In 1986 Thomas produced Bernardo Bertolucci's epic The Last Emperor, an independently financed project that was three years in the making. A commercial and critical triumph, the film swept the board at the 1987 Academy Awards, garnering an outstanding nine Oscars including 'Best Picture'.
Thomas has since completed many films including Karel Reisz's film of Arthur Miller's screenplay Everybody Wins, Bertolucci's film of Paul Bowles' The Sheltering Sky, Little Buddha and Stealing Beauty, David Cronenberg's films of William S. Burroughs' Naked Lunch and J.G. Ballard's Crash. In 1997 Thomas directed All The Little Animals, starring John Hurt and Christian Bale, which was in Official Selection at Cannes. Other recent credits include Jonathan Glazer's Sexy Beast, Takeshi Kitano's Brother, Khyentse Norbu's The Cup, Phillip Noyce's Rabbit-Proof Fence, David Mackenzie's film of Alexander Trocchi's Young Adam, Bernardo Bertolucci's The Dreamers, Terry Gilliam's Tideland, Wim Wenders' Don't Come Knocking, Richard Linklater's Fast Food Nation and Gerald McMorrow's Franklyn, starring Eva Green, Sam Riley and Ryan Phillippe.

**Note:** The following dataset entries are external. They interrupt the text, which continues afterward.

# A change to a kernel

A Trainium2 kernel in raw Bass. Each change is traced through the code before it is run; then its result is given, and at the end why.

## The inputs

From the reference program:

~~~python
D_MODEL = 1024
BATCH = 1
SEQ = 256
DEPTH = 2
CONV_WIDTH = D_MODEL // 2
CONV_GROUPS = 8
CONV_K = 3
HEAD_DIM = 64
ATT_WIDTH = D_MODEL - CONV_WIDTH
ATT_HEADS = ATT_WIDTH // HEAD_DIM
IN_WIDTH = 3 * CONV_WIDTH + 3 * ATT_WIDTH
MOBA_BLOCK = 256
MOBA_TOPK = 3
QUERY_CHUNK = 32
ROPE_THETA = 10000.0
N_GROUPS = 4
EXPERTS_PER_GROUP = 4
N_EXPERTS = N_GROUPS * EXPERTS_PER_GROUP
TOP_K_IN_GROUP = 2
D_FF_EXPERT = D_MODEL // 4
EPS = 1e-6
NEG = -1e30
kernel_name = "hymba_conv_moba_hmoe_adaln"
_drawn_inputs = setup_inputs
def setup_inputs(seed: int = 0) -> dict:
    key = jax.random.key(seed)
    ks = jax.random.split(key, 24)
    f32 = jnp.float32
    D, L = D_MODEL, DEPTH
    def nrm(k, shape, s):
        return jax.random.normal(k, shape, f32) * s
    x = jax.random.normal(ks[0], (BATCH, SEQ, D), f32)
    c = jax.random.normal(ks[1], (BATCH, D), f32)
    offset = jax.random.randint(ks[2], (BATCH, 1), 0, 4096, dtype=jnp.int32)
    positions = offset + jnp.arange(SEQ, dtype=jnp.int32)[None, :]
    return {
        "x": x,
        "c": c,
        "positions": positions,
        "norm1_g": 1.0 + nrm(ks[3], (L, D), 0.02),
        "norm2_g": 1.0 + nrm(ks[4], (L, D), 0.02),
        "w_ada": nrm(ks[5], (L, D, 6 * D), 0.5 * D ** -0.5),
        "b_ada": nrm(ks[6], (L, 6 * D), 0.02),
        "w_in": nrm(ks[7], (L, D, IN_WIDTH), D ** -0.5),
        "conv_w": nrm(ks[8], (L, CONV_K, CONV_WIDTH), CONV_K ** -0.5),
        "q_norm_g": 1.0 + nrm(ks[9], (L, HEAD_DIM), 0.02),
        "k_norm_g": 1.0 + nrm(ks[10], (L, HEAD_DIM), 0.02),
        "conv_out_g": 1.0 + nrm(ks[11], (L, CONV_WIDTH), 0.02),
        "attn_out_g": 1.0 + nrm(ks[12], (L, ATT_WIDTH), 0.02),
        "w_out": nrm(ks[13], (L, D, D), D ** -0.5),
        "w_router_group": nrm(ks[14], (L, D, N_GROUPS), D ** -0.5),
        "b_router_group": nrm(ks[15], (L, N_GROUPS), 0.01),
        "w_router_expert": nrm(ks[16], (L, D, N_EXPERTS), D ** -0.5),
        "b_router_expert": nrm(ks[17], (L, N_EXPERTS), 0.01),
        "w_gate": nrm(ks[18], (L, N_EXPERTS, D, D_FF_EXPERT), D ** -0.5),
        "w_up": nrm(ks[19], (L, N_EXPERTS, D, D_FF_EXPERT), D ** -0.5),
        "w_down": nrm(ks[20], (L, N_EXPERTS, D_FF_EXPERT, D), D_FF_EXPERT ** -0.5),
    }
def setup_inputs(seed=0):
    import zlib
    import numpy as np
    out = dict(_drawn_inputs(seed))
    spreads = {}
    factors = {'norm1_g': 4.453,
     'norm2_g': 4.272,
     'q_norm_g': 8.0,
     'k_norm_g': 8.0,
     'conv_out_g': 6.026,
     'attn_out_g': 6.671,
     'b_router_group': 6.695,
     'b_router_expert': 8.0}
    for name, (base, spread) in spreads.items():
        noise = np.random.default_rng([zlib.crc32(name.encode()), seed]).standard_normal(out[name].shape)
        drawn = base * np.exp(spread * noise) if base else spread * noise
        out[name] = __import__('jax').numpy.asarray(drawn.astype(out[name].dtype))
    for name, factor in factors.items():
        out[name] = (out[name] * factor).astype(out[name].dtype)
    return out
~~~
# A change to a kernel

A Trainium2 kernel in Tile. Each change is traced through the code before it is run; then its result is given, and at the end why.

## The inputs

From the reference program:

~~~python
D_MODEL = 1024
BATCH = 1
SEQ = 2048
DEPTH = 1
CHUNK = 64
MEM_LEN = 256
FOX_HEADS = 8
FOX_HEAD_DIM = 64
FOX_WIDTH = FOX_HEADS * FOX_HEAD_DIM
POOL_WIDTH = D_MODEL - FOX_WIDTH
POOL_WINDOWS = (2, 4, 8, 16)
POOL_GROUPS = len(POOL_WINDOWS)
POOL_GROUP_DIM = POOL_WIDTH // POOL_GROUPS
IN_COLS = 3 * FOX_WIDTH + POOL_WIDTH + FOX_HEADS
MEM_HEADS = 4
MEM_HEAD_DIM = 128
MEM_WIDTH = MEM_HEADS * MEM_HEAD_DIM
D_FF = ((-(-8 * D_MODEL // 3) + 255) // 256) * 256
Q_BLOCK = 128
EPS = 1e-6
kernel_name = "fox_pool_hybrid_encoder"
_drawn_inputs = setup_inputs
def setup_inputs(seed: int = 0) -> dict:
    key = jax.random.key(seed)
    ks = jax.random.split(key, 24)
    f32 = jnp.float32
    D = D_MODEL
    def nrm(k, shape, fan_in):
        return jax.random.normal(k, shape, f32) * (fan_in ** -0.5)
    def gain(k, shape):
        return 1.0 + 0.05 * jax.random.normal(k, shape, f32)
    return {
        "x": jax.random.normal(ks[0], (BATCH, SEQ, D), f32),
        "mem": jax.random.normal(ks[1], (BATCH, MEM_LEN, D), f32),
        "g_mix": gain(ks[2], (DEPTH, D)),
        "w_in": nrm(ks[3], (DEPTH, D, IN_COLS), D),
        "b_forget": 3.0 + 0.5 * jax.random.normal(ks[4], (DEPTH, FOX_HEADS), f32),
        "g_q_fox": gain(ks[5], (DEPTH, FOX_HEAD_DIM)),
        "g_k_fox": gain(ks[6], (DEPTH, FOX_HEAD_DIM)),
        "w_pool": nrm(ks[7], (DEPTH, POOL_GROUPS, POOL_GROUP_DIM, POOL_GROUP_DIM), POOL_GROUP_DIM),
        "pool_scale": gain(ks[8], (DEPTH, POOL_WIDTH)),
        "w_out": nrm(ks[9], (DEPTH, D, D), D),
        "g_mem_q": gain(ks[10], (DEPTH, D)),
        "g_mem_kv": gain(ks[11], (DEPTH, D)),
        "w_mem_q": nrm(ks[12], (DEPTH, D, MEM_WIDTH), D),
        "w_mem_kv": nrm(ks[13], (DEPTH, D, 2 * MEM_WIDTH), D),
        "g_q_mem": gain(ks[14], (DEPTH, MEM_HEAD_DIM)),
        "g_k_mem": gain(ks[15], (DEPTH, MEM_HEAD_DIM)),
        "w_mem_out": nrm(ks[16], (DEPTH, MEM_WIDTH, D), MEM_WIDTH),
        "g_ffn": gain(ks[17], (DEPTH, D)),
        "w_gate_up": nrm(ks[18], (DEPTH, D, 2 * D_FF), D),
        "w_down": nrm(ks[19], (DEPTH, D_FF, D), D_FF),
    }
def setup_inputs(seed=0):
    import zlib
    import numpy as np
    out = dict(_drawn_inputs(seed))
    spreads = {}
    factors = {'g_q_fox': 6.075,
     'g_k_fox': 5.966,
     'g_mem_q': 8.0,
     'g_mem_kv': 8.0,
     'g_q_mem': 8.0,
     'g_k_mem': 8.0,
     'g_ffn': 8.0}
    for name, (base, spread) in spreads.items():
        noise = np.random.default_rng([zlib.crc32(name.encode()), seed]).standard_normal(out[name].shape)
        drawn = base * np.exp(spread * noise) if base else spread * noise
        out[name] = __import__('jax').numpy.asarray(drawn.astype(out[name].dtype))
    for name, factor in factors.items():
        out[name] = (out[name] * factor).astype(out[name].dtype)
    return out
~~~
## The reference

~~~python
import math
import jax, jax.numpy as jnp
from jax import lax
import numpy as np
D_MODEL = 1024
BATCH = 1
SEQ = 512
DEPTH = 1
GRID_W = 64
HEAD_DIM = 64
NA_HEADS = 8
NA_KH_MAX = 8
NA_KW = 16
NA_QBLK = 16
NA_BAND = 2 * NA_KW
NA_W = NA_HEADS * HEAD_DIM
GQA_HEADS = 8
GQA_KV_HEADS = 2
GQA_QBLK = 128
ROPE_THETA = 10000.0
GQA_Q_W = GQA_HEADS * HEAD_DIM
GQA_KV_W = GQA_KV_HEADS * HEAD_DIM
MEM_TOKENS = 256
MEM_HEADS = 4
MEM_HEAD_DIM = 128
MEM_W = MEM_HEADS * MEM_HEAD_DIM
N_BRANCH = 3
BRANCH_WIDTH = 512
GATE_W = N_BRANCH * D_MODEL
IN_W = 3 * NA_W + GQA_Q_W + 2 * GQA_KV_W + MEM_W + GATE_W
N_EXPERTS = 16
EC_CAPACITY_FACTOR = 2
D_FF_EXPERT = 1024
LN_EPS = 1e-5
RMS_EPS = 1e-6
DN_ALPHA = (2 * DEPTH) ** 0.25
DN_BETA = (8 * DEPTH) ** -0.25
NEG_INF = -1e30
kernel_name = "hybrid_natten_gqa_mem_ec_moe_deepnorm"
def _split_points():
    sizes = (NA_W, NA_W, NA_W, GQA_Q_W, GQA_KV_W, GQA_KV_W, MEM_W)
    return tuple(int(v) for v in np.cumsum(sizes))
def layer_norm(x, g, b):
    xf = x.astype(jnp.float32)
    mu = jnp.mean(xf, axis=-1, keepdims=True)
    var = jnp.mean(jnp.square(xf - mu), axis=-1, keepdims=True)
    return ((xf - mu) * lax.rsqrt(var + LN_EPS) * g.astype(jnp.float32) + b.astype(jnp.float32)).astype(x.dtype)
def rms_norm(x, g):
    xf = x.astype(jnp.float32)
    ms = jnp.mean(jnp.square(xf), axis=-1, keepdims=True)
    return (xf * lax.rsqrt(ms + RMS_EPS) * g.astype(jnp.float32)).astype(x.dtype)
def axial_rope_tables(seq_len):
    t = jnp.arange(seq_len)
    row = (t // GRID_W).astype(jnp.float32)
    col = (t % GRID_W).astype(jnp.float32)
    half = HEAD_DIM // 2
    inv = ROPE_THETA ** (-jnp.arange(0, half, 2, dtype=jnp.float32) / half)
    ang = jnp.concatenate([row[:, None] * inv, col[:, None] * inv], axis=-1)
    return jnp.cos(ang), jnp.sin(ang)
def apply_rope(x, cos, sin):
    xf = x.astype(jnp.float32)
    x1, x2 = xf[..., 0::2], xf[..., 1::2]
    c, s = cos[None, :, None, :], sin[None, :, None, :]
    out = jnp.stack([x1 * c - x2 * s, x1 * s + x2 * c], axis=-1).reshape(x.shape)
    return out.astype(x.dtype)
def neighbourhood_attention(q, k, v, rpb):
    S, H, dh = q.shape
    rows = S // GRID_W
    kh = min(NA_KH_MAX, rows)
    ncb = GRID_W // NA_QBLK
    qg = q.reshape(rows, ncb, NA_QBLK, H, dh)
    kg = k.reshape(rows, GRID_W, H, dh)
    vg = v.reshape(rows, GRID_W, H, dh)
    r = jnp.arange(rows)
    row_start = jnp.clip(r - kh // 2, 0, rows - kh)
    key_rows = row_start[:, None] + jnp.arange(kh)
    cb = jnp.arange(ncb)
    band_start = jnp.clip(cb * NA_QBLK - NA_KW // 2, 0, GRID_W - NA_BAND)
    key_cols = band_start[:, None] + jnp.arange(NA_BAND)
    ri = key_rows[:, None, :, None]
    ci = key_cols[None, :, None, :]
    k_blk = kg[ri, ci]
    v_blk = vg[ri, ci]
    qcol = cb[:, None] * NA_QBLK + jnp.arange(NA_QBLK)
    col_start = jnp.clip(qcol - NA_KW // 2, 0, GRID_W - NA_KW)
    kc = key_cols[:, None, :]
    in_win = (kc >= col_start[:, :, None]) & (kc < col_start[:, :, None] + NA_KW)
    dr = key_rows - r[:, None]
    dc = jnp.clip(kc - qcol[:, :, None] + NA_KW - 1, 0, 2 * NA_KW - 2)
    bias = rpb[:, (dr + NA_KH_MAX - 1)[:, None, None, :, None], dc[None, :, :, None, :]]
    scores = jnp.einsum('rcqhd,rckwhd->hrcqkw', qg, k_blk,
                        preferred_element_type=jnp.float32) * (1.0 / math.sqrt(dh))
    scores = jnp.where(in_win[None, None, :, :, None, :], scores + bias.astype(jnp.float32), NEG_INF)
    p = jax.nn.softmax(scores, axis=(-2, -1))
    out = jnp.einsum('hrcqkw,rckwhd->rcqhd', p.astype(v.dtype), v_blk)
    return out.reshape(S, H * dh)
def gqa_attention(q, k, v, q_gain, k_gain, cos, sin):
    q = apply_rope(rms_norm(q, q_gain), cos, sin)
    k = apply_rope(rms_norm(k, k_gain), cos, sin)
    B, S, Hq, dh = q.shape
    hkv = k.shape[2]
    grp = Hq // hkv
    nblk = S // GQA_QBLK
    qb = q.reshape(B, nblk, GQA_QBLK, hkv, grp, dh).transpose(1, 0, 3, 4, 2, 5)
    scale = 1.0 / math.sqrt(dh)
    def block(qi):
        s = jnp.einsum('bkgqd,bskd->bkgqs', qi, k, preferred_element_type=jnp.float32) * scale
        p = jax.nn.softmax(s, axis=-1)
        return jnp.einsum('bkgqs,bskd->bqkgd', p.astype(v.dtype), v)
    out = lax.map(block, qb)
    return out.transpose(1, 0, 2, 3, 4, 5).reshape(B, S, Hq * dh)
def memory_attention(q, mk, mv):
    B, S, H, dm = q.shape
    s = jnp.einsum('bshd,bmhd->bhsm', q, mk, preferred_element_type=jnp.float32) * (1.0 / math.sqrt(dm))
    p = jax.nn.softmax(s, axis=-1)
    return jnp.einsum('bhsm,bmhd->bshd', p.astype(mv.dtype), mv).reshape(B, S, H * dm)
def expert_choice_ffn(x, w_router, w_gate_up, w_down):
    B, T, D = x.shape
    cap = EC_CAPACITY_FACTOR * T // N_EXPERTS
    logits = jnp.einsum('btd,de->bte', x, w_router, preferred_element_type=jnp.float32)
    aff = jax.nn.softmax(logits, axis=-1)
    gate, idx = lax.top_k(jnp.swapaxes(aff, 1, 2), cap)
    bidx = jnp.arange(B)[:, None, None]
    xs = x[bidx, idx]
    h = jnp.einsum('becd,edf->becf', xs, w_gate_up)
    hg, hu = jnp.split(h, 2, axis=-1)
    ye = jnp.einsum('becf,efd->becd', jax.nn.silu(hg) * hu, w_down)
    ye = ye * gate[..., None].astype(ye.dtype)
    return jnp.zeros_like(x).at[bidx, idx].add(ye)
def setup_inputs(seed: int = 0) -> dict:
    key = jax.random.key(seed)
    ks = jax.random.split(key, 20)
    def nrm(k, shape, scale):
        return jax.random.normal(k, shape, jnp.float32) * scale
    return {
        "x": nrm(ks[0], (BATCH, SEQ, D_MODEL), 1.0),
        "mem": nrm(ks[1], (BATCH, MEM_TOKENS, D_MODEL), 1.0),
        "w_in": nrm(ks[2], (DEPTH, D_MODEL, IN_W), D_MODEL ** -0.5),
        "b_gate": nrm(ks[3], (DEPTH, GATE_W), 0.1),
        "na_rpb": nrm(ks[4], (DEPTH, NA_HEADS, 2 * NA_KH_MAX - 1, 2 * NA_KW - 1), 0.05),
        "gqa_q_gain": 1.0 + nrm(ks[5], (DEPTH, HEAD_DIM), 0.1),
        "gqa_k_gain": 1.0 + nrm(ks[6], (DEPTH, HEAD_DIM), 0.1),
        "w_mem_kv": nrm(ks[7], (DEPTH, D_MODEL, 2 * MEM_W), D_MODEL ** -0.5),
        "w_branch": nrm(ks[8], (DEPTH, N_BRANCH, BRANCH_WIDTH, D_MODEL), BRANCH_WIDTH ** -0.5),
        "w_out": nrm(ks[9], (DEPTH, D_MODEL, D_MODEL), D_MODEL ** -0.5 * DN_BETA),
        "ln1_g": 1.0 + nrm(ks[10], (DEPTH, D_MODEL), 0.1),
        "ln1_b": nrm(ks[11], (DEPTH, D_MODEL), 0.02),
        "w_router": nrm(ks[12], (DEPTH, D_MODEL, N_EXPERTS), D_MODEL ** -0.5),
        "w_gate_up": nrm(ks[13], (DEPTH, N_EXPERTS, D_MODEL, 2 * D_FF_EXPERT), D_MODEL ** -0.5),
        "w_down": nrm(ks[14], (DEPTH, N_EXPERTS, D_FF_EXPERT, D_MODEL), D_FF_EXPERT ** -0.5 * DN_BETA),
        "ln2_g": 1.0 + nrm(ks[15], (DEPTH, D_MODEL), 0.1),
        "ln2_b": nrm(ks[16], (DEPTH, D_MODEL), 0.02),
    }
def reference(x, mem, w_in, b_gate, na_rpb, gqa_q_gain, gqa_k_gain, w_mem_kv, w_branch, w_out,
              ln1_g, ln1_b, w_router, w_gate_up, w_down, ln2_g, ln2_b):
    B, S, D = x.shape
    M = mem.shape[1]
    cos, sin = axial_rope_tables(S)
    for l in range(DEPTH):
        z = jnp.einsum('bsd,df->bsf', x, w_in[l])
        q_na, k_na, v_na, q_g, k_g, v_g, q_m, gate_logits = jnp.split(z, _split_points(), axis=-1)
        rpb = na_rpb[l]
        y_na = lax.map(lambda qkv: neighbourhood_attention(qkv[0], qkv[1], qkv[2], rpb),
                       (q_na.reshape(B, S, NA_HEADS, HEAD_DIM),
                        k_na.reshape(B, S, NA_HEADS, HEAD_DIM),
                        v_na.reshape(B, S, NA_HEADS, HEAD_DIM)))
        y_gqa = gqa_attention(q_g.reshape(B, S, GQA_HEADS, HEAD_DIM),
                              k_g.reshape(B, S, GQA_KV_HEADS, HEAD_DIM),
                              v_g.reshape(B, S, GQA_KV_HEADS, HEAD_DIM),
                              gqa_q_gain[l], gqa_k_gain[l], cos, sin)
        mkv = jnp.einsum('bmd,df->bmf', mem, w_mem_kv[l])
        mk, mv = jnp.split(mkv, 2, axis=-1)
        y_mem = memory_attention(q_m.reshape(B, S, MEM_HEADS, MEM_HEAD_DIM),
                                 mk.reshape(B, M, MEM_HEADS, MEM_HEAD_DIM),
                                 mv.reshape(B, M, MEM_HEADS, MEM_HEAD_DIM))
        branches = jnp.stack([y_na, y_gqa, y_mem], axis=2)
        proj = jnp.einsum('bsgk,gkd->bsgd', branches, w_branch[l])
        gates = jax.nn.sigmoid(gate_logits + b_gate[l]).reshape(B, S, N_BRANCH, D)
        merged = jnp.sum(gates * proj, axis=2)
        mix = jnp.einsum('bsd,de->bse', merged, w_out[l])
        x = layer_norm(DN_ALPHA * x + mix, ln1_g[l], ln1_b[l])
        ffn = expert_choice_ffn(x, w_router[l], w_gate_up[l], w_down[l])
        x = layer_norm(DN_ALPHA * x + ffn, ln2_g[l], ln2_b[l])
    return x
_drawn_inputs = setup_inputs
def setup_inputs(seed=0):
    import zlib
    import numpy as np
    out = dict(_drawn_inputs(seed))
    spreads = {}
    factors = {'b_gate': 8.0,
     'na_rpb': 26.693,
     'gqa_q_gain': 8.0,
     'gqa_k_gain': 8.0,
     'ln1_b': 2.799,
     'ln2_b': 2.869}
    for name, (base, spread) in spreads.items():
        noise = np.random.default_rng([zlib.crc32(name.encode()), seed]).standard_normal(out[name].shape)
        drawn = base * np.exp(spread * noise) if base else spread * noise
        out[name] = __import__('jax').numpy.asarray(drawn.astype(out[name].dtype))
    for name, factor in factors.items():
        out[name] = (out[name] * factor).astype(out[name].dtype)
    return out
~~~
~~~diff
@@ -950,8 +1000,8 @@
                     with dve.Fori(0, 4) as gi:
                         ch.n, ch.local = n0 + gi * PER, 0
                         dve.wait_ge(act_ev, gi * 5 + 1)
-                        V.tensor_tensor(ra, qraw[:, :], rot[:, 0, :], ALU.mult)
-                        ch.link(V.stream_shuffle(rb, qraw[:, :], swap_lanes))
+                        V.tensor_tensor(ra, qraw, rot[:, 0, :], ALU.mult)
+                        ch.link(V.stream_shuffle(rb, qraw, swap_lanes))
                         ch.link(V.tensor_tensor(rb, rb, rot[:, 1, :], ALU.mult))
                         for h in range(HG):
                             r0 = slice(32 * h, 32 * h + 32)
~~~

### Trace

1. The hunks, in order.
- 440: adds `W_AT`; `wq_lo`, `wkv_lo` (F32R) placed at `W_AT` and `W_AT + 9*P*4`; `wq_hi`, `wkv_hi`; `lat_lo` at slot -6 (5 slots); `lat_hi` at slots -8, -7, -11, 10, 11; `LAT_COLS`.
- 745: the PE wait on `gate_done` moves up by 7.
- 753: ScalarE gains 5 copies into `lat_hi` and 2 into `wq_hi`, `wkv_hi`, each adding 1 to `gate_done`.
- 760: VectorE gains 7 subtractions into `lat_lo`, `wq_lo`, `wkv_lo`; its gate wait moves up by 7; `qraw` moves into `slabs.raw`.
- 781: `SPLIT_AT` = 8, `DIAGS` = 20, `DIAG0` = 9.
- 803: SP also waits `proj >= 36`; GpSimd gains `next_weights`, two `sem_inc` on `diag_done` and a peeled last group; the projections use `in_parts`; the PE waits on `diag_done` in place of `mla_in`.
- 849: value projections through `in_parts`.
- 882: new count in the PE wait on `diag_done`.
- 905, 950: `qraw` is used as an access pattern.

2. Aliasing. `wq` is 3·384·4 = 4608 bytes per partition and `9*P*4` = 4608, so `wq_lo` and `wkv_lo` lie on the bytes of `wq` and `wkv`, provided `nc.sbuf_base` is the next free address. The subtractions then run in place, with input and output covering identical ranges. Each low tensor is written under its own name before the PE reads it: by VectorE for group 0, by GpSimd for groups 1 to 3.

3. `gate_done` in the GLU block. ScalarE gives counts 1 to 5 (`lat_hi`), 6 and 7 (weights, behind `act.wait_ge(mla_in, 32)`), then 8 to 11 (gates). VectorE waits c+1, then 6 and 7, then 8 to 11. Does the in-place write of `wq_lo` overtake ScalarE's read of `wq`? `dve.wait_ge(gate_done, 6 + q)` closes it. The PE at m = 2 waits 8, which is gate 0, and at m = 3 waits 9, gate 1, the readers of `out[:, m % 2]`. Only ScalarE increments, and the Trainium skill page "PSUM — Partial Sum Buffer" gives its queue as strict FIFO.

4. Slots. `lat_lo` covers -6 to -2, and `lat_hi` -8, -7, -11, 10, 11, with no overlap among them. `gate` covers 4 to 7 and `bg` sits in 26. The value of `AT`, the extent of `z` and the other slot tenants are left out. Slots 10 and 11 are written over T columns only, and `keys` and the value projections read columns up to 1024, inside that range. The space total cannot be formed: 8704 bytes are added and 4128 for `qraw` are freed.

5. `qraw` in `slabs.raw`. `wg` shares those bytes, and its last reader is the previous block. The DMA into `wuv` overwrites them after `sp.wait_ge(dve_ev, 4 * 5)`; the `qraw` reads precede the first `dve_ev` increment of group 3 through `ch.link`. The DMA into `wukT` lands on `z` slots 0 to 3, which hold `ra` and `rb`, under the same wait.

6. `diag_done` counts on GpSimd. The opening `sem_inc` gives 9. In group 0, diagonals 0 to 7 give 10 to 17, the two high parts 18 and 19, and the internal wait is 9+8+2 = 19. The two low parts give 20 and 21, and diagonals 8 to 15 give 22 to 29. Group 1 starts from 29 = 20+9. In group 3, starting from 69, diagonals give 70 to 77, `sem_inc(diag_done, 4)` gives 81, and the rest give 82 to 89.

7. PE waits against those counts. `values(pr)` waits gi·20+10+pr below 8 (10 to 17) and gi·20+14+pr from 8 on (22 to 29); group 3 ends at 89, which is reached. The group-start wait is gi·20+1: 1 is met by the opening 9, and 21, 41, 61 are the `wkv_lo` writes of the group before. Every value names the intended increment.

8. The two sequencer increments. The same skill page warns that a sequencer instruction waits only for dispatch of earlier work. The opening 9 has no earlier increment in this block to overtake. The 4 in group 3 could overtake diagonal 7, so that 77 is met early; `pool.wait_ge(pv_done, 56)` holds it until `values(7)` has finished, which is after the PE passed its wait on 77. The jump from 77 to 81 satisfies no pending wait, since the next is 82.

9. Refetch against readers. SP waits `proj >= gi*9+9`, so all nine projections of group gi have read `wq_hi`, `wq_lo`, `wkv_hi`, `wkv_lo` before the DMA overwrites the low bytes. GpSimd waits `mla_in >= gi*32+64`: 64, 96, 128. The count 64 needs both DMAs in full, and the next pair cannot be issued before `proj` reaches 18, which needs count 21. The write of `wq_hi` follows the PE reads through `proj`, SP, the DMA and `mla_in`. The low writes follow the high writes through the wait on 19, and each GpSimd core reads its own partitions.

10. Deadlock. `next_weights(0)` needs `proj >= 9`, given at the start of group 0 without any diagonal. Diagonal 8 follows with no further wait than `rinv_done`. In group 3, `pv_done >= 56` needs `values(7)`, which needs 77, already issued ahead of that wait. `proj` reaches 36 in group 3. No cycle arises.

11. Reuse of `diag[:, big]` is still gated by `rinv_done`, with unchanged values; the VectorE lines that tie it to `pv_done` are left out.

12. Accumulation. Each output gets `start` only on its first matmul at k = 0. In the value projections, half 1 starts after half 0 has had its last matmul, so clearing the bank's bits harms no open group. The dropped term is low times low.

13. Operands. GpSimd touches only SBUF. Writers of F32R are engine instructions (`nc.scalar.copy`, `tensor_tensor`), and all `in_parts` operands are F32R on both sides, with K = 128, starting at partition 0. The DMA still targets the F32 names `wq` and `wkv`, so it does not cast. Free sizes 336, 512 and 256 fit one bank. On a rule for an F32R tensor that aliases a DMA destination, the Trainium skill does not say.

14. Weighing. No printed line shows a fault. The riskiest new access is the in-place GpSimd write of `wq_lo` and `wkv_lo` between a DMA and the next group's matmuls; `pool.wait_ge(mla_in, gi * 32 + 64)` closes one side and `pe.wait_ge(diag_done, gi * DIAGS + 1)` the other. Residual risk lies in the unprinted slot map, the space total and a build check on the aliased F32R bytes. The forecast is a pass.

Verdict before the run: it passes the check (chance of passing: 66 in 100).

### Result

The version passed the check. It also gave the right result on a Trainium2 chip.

Thomas was Chairman of the British Film Institute from August 1992 until December 1997 and has been the recipient of many awards throughout the world, including the Michael Balcon British Academy Achievement and the European Achievement in World Cinema, Prix Screen International, European Film Awards 2006. He has been President of the jury at Tokyo, San Sebastian, Berlin Film Festival and Cannes (Un Certain Regard) and has also served on the main jury at Cannes. He was made a Life Fellow of the British Film Institute in 2000 and was made a Commander of the Order of the British Empire in the 2009 New Years Honours List.